Sunday, May 10, 2009

The only living white boy in Chennai

They’re fat. These people are all really, really fat. Obese and obscene, like plump sweaty sausages squeezing themselves through the doors of an air conditioned coach. Digital camera necklaces and sandal/sock combos. It’s like watching a Gary Larson cartoon come to life and squirm around on the tarmac.

I’m outside the San Thome Cathedral Bastillica in Chennai (formerly Madras), and a VIP bus has just pulled into the car park. After hiding in a corner, roughly for the duration of some over zealous tour guide rhetoric, the doors have opened and it’s overweight army are waddling into the sun. There’s something very uncomfortable about the whole exercise, but I’m transfixed. Glued to my front row seat for this evolutionary car crash derby.

Chennai is a good place to explore God, ‘whatever you conceive him to be’, and a multitude of faiths stream in on personal pilgrimages every day. I’m in the city researching religion for a book I’m writing, a one stop shop of today’s most fashionable religions, and San Thome Cathedral is first on my list.

Although linked to Rome, San Thome is smaller than I imagined it to be. A significant Christian site, the Cathedral Basticallica is the final resting place of Saint ‘Doubting’ Thomas, the only one of twelve who questioned his Lord’s death‘n’resurrection trick.

Apparently, after a quick look at Jesus’ wounds Thomas was finally convinced, and went out preaching about the foolish dip in faith he’d suffered. Sadly, before his change of heart could be officially verified, he died from an unfortunate spear though the back, but immortalised with a sainthood and the elaborate tomb I’m sitting outside. No one does PR like the church eh?

After San Thome I’m off to the Kapaleeswarar Temple, a renowned Hindi place of worship and one of Chennai’s busiest religious attractions. Kapaleeswarat was debatably built in the 7th century, by either the Pallova or Vijayanagara Empire, but with a 37m tall hand carved gopuram (Google it) who really cares?

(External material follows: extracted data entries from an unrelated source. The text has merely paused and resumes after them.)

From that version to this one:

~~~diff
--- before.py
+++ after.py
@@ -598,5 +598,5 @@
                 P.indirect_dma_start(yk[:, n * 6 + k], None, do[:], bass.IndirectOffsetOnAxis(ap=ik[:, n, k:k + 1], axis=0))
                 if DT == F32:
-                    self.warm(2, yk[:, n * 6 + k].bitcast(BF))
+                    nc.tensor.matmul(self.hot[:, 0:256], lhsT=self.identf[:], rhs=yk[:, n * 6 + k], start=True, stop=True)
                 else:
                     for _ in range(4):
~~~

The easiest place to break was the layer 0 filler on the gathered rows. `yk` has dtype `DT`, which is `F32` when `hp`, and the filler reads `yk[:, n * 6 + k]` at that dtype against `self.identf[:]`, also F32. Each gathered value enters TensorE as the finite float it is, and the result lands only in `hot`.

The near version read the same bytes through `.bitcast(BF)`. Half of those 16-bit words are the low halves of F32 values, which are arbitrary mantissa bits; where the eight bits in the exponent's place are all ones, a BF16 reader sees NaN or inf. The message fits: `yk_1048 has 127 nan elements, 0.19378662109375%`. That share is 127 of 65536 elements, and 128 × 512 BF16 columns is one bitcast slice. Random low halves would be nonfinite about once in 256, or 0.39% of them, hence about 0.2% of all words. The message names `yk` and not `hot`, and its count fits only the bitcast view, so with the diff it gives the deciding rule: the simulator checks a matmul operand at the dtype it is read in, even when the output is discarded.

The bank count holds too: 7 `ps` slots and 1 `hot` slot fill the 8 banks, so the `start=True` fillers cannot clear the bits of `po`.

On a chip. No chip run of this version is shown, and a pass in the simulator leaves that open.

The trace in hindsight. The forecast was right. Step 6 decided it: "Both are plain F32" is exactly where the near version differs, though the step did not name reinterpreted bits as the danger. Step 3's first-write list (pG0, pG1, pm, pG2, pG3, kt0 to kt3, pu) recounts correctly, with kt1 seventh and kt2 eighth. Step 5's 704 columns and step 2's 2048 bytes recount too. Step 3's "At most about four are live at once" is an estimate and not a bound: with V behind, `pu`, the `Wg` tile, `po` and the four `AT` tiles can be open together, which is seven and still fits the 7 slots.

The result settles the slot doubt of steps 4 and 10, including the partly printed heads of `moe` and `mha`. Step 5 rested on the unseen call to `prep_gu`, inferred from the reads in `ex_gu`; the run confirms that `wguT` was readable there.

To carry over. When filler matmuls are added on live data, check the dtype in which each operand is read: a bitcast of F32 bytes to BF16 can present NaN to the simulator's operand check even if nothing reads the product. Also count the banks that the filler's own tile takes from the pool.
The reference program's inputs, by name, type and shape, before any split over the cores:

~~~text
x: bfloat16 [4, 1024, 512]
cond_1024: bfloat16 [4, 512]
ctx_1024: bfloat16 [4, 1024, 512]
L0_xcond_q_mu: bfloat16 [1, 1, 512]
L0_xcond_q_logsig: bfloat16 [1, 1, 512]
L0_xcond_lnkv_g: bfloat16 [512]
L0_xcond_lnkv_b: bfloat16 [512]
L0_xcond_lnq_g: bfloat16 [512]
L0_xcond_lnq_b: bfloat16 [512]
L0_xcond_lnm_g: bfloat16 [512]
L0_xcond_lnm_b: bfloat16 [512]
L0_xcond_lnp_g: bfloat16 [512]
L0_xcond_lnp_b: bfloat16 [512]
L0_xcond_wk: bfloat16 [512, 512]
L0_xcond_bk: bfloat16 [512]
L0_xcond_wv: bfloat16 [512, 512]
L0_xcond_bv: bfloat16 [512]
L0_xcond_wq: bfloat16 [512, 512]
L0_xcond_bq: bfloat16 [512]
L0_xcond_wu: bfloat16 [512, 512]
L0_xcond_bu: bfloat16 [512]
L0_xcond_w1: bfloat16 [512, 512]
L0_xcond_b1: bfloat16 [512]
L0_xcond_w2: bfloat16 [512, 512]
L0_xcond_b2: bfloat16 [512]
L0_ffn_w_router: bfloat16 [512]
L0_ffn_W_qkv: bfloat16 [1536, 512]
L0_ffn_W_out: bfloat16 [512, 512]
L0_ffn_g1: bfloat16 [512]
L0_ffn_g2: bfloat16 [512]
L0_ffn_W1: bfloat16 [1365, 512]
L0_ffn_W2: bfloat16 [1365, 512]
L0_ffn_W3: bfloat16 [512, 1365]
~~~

Then it’s round the corner to the Universal Temple, my favourite name of the day, where the Sri Ramakrishna Math run around doing all the things that Hare Krishna’s do when they’re not flogging books, flowers and incense.

And for Chennai’s grand existential finale, it’s a short, ish, walk over the Adyar Bridge to the mysterious Theosophical Society International Headquarters. A worldwide organisation that, although sounding like a bond villain’s networking luncheon, petitions the globe aiming to ‘draw together people of goodwill whatever their religious opinions’ and ‘see every religion as an expression of Divine Wisdom and prefer its study to its condemnation’. Fair enough, sounds very sensible. Let’s see how well that’s working out for them then.

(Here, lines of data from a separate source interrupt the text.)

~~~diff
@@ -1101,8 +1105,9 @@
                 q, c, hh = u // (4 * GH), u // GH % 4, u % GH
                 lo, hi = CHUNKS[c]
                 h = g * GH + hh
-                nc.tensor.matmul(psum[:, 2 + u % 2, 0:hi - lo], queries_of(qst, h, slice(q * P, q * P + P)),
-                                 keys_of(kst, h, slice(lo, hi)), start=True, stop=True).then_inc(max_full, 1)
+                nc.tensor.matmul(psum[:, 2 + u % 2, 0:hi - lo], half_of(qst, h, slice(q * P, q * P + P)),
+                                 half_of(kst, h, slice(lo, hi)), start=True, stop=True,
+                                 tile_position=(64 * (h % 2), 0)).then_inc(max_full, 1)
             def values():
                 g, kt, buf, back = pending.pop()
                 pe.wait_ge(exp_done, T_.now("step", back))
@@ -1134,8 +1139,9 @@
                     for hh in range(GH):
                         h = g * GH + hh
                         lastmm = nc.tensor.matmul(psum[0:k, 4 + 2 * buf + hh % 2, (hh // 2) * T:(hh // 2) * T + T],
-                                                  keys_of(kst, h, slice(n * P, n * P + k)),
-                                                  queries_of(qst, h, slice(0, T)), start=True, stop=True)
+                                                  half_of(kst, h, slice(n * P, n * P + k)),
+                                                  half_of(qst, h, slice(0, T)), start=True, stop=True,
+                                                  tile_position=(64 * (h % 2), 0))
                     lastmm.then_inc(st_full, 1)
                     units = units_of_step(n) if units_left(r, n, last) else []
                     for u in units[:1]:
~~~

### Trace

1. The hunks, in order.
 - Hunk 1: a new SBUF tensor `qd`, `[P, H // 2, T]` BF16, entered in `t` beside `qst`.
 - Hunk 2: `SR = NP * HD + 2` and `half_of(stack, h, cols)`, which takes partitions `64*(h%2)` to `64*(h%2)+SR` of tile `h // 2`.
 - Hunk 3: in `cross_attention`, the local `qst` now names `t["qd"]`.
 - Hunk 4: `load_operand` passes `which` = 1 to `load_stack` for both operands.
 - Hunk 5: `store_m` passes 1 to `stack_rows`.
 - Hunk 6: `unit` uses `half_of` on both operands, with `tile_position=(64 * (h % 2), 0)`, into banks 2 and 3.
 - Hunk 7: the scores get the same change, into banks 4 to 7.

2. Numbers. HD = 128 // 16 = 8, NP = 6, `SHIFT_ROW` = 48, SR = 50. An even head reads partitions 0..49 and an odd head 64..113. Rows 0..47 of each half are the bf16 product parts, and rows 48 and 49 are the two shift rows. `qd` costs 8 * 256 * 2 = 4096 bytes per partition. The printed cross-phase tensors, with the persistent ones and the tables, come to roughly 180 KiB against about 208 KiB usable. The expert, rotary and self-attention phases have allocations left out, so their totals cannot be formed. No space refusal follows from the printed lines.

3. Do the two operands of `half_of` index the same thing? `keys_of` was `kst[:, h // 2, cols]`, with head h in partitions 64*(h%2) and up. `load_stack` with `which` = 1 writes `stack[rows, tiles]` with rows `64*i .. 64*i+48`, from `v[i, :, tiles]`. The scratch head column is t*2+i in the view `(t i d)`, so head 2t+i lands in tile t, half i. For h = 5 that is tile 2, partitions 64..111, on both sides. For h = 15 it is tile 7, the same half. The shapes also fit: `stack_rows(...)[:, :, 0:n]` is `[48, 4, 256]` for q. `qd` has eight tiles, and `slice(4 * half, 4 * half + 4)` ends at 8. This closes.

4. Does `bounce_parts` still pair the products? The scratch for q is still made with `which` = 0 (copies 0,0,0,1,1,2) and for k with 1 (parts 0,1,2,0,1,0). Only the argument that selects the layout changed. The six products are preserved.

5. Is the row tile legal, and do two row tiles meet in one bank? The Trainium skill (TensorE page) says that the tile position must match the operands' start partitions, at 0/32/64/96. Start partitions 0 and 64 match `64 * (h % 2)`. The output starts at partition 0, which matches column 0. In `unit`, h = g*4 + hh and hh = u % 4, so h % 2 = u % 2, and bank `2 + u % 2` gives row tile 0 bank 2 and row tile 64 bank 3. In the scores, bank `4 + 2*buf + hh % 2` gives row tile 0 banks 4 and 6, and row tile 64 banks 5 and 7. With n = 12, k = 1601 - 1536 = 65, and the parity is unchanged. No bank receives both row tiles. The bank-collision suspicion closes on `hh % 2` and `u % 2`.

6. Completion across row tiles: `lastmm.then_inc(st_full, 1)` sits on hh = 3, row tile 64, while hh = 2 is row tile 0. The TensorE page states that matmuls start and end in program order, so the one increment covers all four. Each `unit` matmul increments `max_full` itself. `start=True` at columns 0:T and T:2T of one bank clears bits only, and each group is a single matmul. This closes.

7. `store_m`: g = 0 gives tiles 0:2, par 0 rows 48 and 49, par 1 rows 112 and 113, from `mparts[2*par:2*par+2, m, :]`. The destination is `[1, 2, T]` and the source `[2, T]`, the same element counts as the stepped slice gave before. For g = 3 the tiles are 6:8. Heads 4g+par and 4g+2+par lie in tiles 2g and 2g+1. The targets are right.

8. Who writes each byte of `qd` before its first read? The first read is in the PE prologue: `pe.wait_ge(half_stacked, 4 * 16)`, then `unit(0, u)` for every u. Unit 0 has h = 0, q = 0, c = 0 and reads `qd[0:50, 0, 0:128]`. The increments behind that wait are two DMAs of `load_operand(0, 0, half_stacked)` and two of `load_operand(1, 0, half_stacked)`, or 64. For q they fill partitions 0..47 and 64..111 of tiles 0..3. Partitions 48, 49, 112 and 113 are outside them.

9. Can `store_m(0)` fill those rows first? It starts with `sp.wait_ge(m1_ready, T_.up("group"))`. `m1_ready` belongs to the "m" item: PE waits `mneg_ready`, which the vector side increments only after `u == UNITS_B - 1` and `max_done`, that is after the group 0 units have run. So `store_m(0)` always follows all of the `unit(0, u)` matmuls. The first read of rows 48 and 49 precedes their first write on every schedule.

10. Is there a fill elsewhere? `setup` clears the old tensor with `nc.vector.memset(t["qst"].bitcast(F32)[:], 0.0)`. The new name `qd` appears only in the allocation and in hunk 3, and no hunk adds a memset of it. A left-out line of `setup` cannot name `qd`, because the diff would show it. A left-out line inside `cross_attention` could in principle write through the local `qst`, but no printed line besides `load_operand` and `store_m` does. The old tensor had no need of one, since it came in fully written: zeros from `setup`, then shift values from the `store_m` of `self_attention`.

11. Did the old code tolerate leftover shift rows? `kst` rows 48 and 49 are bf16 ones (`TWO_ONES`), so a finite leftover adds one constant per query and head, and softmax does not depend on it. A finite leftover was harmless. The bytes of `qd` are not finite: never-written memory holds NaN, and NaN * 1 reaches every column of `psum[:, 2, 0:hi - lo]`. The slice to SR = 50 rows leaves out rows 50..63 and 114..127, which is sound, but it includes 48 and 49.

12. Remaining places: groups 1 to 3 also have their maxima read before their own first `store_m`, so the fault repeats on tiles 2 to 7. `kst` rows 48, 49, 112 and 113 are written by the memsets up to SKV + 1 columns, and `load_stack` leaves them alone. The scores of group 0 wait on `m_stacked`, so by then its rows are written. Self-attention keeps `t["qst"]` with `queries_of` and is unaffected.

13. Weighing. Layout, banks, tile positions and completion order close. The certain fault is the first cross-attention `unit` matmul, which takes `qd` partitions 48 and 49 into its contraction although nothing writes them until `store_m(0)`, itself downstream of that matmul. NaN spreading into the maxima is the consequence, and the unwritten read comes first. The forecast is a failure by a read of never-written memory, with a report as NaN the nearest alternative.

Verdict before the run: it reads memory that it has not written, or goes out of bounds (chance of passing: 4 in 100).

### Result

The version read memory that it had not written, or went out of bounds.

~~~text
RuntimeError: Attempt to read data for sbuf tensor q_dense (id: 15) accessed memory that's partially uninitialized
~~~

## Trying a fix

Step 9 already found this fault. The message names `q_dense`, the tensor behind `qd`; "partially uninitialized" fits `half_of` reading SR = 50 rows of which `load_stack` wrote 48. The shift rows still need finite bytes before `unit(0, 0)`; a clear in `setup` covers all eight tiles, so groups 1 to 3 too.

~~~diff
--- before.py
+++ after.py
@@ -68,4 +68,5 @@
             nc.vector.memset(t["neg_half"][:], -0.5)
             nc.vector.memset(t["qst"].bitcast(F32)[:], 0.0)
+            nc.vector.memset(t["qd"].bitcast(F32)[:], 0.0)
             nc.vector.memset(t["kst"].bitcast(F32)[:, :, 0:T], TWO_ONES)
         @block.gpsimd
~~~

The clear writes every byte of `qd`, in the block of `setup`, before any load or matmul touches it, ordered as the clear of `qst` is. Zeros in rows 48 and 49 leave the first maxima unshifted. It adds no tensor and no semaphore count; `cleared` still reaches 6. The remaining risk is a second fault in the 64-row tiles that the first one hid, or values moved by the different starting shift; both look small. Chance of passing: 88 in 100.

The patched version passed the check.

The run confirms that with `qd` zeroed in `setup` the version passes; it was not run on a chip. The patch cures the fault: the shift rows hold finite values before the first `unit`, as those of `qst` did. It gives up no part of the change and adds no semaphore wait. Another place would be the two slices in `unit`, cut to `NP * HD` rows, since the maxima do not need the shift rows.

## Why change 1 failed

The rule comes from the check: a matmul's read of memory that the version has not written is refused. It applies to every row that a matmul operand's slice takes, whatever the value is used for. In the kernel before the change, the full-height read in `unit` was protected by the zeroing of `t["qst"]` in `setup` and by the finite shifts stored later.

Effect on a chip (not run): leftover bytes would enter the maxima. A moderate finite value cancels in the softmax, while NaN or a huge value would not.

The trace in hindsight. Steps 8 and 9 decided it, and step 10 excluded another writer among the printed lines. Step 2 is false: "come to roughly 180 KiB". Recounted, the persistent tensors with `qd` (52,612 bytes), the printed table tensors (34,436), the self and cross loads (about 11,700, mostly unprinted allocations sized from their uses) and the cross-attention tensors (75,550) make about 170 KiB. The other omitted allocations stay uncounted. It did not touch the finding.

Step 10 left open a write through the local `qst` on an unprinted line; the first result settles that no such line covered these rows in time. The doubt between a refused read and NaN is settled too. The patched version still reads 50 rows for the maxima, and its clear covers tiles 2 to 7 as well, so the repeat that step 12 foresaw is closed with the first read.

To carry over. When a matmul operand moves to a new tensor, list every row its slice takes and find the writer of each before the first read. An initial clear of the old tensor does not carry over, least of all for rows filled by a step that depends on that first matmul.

Chennai’s religious heritage is an obvious draw to the city, and tour operators cash in on redemption whenever they can. I have my reasons for being here, and these Air-Con anthropologists taking pictures of the bus they’ve just sat on, they no doubt have theirs. But before God blessed us all with brochures and guidebooks, India’s now 4th largest city has seen foreigners before, and some with much darker agendas.

Stay with me, a little background history…

Sitting on the Bay of Bengal, that’s down and to the right if you need a point of reference, Chennai was originally a cluster of small farming communities.

Domestic dynasties such as the Pallava, the Chola, the Pandya and Vijaynagar all had controlling interests in the region, before the British East India Trading Company were granted land by the Nayak of Vandavasi in 1693 to establish factories, trading routes and permanent settlement.

This was the beginning of the end for domestic control in Chennai, but even before the Brits turned up to, cough, cough, erm… trade, the Dutch and the Portuguese had already left their claw marks on the walls.

So when Queen Victoria finally got her slice of the pie, she quickly set her boys to work building Fort St George. The epicentre of the new colonial city, and a dramatic establishment of the crown’s presence in India.

For half a century Britannia ruled unchallenged. Then in 1746 those damn Frenchies decided to have a pop and succeeded in kicking the Empire’s ass. Three years and lots of dead bodies later, the treaty of Aix-la-Chapelle gave control back to the British and sent the French down la rue to Pondicherry. A place south of Chennai that to this day has French road signs and baguettes on tap.

Independence gave Chennai back to India in 1947, and today it’s a manufacturing powerhouse and home to India’s second largest film industry, Kollywood. Europe’s legacy here was questionable. Lots of trade, religion and bloodshed, our foreign policy in a nutshell. But it also left new wealth, infrastructure and education. The pro’s and con’s of occupation creating both a moral see saw and a silent responsibility to understanding the city.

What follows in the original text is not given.